Global Insight Perspective | |
Significance | Eli Lilly is to make public information on the payments it gives doctors in exchange for a variety of promotional services, via an online database to be launched in mid-2009. |
Implications | The move will make Eli Lilly the first U.S. company to voluntarily disclose such data, and puts it in a good position ahead of the likely introduction of the Physician Payments Sunshine Act, which will require even more detailed information on such payments. |
Outlook | Eli Lilly's very public move is likely to pressure other, larger U.S. pharma giants to follow suit, although lobbying by the drugs industry has watered down the level of disclosure that could potentially harm companies' public standing. |
U.S. pharmaceutical company Eli Lilly has announced plans to launch an online database detailing the payments it has made to physicians in the United States. The database will be made accessible to the public from the second half of 2009, and will initially contain information on payments made by the company during 2009 to physicians who have acted as speakers and advisors on Lilly's behalf. Further down the line, Lilly will add data on any and all payments made to prescribers, revising the database on an annual basis.

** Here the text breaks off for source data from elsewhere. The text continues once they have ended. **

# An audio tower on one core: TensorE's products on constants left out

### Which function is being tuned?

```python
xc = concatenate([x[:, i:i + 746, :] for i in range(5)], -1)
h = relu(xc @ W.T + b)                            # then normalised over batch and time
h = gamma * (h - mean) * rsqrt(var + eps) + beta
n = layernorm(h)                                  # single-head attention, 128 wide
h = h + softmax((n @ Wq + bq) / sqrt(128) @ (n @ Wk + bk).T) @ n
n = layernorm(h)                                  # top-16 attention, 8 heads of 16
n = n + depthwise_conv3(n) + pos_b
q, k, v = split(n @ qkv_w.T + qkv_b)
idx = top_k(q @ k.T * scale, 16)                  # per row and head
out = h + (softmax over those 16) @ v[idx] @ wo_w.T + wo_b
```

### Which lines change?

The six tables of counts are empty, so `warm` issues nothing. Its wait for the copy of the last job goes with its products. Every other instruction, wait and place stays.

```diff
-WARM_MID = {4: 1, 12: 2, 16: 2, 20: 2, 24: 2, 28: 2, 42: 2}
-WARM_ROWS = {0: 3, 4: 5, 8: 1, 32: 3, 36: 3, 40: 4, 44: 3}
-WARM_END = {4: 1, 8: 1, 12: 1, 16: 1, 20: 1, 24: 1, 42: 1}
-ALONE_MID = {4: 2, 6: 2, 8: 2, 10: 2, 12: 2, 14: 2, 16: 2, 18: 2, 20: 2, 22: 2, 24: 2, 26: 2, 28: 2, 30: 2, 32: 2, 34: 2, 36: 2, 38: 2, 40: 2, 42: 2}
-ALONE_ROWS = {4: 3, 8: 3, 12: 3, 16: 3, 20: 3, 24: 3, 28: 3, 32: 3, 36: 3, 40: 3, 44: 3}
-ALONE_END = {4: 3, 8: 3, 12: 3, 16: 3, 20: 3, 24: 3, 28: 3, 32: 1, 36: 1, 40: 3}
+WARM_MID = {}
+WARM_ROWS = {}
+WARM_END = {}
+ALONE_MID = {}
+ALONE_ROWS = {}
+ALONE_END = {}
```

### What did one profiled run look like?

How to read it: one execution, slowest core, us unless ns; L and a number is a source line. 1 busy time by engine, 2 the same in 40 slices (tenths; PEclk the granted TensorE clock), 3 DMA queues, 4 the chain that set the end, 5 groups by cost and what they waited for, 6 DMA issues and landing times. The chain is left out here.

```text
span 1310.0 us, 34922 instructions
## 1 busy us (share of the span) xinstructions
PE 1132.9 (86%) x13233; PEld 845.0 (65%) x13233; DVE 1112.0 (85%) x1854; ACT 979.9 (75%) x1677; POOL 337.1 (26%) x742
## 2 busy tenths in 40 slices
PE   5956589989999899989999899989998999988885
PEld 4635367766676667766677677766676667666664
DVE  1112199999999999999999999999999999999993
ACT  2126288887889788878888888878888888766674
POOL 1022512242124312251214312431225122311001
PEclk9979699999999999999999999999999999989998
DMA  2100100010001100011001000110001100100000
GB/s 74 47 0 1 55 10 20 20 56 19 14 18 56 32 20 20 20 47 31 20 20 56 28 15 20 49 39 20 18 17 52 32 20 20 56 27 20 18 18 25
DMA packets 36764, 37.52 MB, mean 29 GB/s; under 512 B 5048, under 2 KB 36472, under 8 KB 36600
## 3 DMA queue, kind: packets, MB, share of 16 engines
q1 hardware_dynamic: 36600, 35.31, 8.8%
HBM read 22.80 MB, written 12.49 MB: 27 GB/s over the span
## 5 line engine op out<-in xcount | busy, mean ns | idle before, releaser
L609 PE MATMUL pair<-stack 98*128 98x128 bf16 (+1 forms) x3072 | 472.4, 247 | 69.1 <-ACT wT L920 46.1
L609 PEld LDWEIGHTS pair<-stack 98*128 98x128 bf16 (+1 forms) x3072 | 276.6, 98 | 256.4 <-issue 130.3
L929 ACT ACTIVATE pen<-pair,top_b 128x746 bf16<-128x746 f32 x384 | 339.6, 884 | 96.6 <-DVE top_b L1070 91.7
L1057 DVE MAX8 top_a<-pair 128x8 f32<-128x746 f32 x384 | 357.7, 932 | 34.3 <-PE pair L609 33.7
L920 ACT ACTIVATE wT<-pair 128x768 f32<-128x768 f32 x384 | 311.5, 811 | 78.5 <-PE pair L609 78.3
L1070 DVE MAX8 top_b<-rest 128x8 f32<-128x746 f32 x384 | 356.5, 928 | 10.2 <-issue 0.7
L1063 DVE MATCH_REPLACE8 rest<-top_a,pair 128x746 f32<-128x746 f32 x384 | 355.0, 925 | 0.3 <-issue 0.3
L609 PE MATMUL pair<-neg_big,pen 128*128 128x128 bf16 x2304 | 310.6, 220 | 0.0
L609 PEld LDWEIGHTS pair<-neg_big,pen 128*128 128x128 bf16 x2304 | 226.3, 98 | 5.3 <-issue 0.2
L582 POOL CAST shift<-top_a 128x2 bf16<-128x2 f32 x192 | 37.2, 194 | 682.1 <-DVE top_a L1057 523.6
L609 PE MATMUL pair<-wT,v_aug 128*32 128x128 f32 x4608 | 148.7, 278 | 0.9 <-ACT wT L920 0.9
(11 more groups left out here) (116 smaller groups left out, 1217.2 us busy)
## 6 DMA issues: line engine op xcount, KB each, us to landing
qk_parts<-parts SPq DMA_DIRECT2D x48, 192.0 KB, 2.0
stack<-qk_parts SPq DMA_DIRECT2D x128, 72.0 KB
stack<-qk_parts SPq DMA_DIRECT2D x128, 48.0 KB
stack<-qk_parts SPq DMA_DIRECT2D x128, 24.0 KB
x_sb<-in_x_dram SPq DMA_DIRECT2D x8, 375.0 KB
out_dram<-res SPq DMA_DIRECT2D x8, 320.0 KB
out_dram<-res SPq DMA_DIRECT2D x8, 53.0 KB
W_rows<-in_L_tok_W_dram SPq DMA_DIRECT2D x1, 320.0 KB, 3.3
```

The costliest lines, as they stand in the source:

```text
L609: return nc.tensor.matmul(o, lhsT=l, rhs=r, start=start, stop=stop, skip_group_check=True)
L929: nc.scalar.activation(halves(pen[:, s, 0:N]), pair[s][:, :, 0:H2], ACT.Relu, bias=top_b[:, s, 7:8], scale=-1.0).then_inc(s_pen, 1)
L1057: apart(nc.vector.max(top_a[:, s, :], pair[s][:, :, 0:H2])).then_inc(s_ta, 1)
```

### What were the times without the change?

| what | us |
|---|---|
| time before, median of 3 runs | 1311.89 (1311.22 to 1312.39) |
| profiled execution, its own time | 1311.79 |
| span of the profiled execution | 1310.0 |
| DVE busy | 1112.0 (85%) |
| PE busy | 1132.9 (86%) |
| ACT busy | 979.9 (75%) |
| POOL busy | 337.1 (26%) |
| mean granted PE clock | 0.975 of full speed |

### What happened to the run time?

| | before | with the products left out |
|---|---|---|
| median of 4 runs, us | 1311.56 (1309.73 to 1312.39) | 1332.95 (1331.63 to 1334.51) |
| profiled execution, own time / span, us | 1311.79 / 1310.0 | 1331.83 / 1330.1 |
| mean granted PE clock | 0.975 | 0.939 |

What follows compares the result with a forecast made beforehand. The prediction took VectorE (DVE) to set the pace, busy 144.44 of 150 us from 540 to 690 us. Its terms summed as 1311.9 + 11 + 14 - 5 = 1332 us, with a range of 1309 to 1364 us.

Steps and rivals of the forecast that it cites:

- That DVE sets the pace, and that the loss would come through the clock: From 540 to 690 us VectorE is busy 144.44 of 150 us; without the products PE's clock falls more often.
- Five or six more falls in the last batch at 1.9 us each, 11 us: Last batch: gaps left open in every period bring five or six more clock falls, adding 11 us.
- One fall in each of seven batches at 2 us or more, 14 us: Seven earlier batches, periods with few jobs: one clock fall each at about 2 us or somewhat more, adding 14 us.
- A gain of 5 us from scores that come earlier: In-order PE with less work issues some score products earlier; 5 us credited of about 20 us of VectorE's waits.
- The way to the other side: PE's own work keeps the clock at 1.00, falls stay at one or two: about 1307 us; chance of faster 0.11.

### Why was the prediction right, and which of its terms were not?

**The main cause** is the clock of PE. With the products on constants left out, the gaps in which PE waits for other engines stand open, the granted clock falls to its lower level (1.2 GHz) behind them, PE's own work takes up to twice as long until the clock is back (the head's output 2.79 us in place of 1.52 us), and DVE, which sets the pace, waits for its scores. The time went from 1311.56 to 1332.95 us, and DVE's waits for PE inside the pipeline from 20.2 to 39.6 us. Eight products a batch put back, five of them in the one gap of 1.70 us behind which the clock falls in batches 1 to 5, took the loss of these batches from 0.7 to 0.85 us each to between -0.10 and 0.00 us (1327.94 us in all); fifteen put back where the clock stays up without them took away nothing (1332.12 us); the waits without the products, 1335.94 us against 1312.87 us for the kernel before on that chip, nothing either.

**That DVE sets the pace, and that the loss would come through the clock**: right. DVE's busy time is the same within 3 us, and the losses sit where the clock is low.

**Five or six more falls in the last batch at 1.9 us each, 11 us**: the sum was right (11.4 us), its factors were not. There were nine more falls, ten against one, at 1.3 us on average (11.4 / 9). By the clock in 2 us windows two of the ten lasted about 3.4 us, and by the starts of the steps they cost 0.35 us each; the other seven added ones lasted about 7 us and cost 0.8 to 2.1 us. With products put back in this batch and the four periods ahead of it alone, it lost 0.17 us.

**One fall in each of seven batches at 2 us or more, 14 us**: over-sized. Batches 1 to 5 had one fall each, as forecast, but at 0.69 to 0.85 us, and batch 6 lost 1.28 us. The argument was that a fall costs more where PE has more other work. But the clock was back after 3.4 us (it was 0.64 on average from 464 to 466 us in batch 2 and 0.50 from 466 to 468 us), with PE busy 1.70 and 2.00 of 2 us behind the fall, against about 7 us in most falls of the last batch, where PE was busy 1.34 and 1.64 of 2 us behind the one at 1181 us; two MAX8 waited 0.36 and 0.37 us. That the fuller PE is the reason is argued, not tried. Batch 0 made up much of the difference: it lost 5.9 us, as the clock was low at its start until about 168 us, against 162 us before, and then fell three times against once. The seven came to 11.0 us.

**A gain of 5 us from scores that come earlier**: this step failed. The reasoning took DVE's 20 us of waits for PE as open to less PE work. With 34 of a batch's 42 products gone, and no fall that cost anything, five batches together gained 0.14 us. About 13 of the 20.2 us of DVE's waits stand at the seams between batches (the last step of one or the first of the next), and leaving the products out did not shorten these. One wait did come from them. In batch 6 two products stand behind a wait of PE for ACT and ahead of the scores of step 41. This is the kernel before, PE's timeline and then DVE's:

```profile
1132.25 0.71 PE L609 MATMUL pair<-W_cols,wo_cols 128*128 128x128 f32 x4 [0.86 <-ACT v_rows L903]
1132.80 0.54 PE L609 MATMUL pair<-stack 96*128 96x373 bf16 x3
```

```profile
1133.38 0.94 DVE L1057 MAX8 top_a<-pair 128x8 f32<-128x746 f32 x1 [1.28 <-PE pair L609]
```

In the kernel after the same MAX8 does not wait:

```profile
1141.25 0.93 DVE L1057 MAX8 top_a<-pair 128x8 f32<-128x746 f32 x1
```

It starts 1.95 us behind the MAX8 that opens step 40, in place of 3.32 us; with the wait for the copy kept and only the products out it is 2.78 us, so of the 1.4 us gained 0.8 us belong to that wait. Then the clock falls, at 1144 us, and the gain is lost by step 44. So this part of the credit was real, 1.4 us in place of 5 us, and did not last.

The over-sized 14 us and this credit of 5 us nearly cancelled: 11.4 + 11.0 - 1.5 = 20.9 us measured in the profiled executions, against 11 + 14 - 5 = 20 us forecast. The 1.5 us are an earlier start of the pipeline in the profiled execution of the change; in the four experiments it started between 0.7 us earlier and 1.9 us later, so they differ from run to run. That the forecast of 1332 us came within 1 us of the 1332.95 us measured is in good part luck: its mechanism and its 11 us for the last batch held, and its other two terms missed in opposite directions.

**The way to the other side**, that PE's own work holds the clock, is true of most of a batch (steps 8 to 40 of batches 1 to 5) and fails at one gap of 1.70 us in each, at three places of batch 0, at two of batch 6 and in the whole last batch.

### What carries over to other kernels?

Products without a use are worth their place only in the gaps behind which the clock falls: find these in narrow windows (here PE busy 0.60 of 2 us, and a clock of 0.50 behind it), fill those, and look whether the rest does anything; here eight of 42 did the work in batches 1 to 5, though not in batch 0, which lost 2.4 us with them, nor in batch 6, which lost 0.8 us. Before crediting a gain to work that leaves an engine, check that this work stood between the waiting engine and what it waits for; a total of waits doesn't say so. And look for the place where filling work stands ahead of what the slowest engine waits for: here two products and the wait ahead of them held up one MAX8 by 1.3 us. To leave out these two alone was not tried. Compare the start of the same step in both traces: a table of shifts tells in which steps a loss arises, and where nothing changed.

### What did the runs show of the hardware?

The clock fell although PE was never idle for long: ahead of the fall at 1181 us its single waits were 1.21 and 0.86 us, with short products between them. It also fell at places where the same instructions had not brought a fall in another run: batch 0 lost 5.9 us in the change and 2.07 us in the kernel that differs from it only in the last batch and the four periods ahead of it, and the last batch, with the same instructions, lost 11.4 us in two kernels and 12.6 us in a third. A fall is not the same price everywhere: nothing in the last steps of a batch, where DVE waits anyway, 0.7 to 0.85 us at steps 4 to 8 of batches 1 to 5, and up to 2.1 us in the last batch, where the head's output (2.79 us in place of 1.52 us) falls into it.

The company was the first U.S. pharma producer to publicly voice its support for legislation proposed by Senators Charles Grassley (R-Iowa) and Democrat Herbert Kohl (D-Wisconsin) last September. The Physician Payments Sunshine Act of 2007, which can be viewed in full on the Library of Congress website (see here), goes so far as to demand quarterly transparency reports from pharmaceutical companies, providing details of all the physicians that they have made payments to, as well as the size of each payment and the nature of any compensation or gifts, discounts, fees or honoraria. The Act also stipulates that an annual summary report should be made by each producer of drugs or medical devices, summarising their physician payments for the year, and calls for fines of up to US$100,000 for non-compliance. The Physician Payments Sunshine Act is still being debated in Congress, and Eli Lilly has said that it would harmonise its database with the Act—once it is passed—by 2011.
Outlook and Implications
Eli Lilly's backing for the Act came only after months of intensive lobbying by the U.S. pharmaceutical industry which is believed to have resulted in the Act being watered down and revised (see United States: 14 May 2008: Disclosure Norms Tighten as U.S. Senate Revises Bill on Doctor Gifts). Drug-makers' main concern is that fully disclosing their reliance on physicians to promote their products will result on state pressure to curb payments made to physicians for purposes that could be viewed as purely promotional. There is currently no regulation controlling promotional payments to physicians in the United States, and the relationship between medical doctors and the pharmaceutical industry is longstanding and well-developed. Lilly's very public show of disclosing its payments to physician speakers and advisors is likely to pressure even larger drug firms such as Pfizer and Merck & Co into following suit. Lilly has been canny in its choice of payments data to be made public, as it will be more difficult to criticise the payment of doctors to share information about new treatment methods at scientific congresses.